Alan Gourgey QC and Hui Ling McCarthy (instructed by Davenport Lyons) for the Defendant

Hearing dates: 15 to 17 April 2013

Judge Mackie QC
1

This is a claim for payment of about £930,000 under a Deed ("the Deed") which required the Defendant to make a series of payments to the Claimant. The liability is undisputed in principle but the Defendant claims that he should have deducted PAYE on past payments and also on those now overdue but not yet made. The dispute raises issues of tax law, the application of which depends on differences about the construction of the Deed and about the facts.

2

Under the Deed dated 4 January 2007 between the parties the Defendant, Mr Sakellarios, agreed to make payments totalling £2,820,000 to the Claimant, Mr Telfer, in accordance with the instalment plan contained in the Schedule. By 7 May 2010, he had paid a total of £1,940,301 but had fallen behind with the payment schedule. By a supplemental deed ("the Supplemental Deed") dated 7 May 2010, the Deed was varied to give more time for payment. Since 7 May 2010, Mr Sakellarios has made further payments totalling £155,000.

3

The Deed provides by clause 6.1 that all amounts due shall be paid in full without any deduction or withholding other than as required by law.

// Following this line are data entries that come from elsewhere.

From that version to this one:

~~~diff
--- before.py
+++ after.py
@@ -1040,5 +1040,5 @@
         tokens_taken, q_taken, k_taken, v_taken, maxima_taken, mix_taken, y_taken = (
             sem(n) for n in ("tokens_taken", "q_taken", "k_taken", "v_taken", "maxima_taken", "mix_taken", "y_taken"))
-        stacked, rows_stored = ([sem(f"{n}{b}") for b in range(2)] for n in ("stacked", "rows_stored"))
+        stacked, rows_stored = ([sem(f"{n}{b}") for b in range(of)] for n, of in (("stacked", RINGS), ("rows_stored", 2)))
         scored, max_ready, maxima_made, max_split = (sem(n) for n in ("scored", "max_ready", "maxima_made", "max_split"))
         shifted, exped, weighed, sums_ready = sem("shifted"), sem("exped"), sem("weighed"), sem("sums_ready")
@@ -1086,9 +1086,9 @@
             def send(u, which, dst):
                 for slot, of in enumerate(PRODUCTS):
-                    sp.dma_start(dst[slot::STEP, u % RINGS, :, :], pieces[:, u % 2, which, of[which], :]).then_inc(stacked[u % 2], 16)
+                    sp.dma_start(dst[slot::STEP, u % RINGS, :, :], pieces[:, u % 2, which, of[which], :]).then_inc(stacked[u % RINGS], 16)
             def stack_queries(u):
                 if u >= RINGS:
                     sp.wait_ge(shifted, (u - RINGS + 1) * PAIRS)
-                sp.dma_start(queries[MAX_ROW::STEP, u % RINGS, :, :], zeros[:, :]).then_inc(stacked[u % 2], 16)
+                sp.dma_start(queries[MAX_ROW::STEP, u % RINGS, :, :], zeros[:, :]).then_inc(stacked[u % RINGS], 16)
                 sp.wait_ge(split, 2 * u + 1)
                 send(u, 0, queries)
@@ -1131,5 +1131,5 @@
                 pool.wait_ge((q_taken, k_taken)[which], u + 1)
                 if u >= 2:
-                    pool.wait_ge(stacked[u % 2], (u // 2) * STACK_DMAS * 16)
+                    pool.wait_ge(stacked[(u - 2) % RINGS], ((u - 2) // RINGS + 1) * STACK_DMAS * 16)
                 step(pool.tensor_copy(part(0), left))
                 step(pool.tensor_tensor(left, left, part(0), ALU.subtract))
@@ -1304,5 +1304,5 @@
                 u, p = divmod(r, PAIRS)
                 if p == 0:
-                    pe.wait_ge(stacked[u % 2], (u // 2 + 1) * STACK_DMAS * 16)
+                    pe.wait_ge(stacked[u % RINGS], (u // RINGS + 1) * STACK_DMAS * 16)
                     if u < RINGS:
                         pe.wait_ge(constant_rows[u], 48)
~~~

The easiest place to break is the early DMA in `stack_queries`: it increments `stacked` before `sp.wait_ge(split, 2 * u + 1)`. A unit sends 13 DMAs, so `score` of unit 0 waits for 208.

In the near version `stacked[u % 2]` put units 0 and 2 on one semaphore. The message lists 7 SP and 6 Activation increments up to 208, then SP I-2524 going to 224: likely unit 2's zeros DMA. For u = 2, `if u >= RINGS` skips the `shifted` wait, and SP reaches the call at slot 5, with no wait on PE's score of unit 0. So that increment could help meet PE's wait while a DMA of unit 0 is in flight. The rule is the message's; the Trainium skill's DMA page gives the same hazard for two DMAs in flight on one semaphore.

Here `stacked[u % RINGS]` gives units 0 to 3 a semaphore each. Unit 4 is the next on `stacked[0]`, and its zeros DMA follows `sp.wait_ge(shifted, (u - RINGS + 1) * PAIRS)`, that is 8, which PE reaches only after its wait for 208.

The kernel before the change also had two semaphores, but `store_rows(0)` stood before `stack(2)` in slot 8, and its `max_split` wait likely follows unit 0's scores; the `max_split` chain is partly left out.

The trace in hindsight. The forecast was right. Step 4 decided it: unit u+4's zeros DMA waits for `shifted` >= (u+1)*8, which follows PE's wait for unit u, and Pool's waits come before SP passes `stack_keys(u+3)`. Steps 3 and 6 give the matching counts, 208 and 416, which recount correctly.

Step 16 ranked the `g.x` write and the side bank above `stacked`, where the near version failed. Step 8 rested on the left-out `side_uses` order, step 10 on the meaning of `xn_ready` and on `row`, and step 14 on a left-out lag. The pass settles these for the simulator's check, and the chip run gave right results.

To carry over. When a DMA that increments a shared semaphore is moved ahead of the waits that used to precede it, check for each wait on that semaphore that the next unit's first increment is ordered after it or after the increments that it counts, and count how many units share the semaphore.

The Defendant's case is that each of the payments made or required to be made under the Deed constitutes employment income under the Income Tax (Earnings and Pensions) Act 2003. He says that he was obliged by law to make a deduction from the payments. He claims the right to deduct tax from future payments and to be reimbursed for what he should have deducted in the past. The Claimant contends that the Defendant's claim is misconceived on numerous grounds.

4

Both parties have been at fault in not accounting for tax due on the Deed and the transactions which surround it. Both are subject to investigation by HMRC and I have indicated that the Court will not make a final order in this case unless and until it is clear that its terms will not prejudice the public's ability to recover tax that one or both parties should properly pay. There is some confusion about quite what has been disclosed to HMRC by each party and with what result as disclosure on this issue was limited and given very late.

5

At the trial I heard evidence from each party, there were no other witnesses. While there was fundamental disagreement about what was said and why things were done at various times many facts are agreed or not much in dispute.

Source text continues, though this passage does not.